The Baskervilles: A minion with four strength and three health. When played in a chain, this card allows you to place all copies of “The Baskervilles” from your discard pile into your hand. This would be nicer if you could chain it on itself, but it will chain with “Body Armor”. So if you can get a few of each in your hand somehow, you can have a really deadly round.

Mirabelle Durand: She’s pretty hot, and pretty weak with only one health. She has two strength, but during combat you can discard her to do one damage directly to a target player. The nice thing is that her chain ability allows you to do to do two damage to a target player right then and there.

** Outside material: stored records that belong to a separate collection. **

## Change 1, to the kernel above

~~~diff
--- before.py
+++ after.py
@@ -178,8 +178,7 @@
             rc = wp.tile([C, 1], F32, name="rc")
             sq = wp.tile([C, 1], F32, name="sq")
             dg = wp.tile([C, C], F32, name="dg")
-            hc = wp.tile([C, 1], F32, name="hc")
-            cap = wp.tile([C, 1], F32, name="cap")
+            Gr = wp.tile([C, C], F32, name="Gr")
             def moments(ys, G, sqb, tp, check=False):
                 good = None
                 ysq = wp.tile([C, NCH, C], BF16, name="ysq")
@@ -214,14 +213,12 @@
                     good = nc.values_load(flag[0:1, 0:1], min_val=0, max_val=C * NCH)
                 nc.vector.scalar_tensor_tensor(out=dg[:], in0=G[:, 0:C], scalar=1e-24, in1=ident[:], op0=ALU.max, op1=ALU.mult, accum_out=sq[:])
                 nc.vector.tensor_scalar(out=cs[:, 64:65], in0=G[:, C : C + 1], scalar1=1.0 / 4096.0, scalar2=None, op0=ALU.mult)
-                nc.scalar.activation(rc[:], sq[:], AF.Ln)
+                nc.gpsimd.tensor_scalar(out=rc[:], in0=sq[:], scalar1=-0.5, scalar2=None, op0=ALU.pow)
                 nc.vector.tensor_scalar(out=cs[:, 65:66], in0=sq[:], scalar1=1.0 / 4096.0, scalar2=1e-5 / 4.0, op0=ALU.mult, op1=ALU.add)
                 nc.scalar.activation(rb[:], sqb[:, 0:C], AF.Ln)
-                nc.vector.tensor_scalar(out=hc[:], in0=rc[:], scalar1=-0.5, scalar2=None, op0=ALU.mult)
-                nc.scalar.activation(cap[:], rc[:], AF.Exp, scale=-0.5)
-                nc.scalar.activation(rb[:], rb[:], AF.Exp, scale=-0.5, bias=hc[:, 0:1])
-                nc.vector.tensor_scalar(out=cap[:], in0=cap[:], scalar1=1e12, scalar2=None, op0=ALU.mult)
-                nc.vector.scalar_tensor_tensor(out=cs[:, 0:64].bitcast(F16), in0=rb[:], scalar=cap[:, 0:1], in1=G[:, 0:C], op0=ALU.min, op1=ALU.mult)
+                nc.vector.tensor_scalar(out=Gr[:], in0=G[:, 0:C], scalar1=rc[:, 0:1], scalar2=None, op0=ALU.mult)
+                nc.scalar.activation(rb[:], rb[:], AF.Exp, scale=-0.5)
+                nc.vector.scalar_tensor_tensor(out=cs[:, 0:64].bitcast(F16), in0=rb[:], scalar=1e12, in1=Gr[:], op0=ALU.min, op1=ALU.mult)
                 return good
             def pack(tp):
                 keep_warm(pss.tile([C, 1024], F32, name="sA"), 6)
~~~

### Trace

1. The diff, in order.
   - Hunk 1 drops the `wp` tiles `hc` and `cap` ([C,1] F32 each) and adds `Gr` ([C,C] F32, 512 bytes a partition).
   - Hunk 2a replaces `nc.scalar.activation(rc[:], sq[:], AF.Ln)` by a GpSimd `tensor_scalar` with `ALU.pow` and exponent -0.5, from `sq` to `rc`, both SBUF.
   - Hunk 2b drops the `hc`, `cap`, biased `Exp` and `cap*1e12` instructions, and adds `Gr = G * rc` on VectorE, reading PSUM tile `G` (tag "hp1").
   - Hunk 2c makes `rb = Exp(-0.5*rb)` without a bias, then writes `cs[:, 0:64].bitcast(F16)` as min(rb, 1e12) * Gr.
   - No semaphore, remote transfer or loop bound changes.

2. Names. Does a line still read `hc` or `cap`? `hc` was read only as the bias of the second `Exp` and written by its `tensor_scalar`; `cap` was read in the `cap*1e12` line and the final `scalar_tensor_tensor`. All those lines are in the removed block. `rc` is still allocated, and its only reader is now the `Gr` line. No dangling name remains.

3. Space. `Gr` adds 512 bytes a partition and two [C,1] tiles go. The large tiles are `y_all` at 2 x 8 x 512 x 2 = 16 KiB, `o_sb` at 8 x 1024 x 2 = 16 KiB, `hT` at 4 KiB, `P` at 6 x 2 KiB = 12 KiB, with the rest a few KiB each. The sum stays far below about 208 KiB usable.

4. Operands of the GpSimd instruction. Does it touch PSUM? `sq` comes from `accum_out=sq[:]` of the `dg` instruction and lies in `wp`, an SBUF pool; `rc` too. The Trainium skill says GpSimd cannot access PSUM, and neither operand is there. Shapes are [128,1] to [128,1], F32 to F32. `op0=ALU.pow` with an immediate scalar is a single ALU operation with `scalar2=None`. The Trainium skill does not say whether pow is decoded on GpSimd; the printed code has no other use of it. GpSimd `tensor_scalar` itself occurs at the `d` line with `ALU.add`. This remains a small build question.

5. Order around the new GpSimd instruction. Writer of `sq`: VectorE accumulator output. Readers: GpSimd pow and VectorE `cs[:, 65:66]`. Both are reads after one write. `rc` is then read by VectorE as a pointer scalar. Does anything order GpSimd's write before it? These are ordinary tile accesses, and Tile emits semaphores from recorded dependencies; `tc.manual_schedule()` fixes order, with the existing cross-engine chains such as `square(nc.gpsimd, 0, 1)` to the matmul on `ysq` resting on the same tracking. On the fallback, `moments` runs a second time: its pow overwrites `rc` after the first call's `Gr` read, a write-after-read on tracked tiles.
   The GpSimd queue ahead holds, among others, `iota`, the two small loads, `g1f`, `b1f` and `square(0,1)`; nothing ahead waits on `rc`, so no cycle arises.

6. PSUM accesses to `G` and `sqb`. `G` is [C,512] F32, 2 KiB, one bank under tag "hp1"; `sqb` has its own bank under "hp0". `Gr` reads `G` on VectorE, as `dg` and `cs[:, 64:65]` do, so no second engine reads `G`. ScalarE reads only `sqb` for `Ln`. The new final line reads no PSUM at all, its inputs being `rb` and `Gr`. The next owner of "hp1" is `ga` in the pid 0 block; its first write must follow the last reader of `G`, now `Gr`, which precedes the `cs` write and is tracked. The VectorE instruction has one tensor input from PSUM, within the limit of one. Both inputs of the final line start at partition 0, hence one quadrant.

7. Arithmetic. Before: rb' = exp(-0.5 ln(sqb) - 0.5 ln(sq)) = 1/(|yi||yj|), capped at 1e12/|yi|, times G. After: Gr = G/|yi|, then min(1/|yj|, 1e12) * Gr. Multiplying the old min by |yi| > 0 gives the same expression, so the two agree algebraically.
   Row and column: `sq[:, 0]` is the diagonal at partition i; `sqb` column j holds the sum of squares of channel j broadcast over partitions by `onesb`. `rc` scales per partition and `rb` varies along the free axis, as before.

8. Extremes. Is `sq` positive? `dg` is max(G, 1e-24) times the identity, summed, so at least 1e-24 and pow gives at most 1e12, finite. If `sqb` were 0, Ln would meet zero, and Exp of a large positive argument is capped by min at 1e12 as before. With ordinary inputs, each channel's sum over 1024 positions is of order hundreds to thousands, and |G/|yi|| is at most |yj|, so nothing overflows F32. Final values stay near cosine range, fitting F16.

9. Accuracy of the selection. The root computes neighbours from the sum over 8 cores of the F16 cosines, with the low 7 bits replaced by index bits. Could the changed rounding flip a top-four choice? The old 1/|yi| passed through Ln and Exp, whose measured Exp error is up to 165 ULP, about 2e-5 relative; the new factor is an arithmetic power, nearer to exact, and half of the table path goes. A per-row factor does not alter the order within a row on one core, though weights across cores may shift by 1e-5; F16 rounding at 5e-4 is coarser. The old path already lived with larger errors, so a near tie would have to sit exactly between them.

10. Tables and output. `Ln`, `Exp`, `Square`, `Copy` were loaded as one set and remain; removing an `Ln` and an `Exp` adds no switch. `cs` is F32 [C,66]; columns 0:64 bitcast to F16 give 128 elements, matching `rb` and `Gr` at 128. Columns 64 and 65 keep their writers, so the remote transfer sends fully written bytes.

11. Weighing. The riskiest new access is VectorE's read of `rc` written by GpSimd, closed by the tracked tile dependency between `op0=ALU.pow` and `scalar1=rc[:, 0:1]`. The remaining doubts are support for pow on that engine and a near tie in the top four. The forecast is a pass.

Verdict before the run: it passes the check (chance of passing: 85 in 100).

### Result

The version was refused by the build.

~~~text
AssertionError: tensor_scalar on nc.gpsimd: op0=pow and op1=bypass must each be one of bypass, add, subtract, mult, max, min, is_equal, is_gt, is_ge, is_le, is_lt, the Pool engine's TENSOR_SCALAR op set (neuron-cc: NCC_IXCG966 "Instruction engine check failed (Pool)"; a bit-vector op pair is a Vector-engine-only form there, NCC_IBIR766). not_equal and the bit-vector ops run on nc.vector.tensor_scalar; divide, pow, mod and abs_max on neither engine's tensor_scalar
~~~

Blood Pact: An action that you attach to a target minion. Once attached, the player can claim cards from any other player’s archives. However, the other players may also claim cards from your archives.

Infernal Resuscitation: Attach this card to a target minion, and if that minion would be destroyed at a later time, you can destroy this card to restore that minion to full health.

Overwhelmed: In combat, you can discard this card to have a target attacking minion inflict damage upon itself equal to its strength.

That’s only 10 of the 24 new cards included in this expansion. There are others along similar veins. Most have some very interesting powers, some more useful than others. For example the “Exposed” action card inflicts two damage on each player that doesn’t have at least two minions in play. I haven’t found much use for this yet as it is a double edged sword. I didn’t find that any cards were broken, so it is a well thought out expansion.

Overall, Dark Rages is a great expansion to Nightfall. The addition of the avatars is a great touch and there are some really interesting cards that add to the game rather than unnecessarily complicate it. Plus the small box lets me take Nightfall on the go.